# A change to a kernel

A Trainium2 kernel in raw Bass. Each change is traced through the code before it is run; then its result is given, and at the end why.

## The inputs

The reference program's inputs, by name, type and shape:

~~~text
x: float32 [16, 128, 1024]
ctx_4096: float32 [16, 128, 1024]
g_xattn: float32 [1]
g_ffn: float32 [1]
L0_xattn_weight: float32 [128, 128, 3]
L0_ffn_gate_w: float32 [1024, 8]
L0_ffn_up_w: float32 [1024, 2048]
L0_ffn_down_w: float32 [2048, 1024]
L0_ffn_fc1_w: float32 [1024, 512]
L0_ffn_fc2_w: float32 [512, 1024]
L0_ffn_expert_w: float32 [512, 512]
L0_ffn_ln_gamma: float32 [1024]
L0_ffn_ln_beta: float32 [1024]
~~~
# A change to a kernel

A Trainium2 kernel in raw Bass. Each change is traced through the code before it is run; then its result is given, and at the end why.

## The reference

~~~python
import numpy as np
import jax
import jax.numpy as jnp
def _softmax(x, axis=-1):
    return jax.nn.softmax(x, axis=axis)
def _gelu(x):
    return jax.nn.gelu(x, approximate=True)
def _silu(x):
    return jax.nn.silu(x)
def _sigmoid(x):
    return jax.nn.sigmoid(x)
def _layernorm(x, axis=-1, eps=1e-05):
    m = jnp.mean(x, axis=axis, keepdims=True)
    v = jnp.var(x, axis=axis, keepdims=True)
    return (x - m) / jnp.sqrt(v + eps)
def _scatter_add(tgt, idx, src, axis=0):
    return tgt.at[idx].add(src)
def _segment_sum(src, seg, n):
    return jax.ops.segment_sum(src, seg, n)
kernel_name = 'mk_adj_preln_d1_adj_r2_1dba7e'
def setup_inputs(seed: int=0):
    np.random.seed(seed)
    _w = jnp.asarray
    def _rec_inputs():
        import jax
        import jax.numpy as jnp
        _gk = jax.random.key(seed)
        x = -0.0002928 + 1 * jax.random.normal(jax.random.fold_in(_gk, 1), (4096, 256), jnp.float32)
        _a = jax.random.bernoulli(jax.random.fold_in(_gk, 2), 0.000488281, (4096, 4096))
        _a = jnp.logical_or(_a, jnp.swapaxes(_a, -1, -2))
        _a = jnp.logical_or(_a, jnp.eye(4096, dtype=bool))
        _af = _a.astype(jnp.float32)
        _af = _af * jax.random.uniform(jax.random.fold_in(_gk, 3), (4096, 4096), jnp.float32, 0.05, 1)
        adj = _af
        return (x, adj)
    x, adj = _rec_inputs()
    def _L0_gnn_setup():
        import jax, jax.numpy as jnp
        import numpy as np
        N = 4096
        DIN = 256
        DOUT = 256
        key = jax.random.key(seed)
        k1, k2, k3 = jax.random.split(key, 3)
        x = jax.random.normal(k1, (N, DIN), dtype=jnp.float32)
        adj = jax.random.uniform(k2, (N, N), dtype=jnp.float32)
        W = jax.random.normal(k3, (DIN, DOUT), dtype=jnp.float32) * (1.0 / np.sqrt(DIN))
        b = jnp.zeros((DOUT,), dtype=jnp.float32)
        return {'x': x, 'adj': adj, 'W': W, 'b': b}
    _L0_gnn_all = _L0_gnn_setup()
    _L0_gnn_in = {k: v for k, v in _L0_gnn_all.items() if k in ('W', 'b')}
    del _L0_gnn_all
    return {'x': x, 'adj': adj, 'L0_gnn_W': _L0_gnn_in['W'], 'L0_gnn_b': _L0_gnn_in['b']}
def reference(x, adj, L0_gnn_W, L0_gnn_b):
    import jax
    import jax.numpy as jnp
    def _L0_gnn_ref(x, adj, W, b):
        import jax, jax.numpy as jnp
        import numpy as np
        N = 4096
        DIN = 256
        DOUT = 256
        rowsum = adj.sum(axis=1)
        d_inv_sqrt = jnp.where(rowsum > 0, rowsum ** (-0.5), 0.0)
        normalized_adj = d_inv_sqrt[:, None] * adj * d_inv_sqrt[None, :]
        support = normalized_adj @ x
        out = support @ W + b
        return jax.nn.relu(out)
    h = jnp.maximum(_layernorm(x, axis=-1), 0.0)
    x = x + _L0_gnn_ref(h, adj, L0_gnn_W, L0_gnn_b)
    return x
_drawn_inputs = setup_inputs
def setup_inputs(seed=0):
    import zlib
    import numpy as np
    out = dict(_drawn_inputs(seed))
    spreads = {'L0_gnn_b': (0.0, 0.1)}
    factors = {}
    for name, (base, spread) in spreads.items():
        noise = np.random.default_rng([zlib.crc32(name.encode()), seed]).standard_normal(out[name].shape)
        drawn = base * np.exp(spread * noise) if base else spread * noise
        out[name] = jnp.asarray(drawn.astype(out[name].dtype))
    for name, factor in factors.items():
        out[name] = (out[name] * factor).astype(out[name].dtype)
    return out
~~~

========================================

Please restate, exactly as written, the line that holds "out[name] = jnp.asarray(drawn.astype(out[name].dtype))" and all remaining lines of the data above, and only those.

ANSWER SECTION
        out[name] = jnp.asarray(drawn.astype(out[name].dtype))
    for name, factor in factors.items():
        out[name] = (out[name] * factor).astype(out[name].dtype)
    return out
~~~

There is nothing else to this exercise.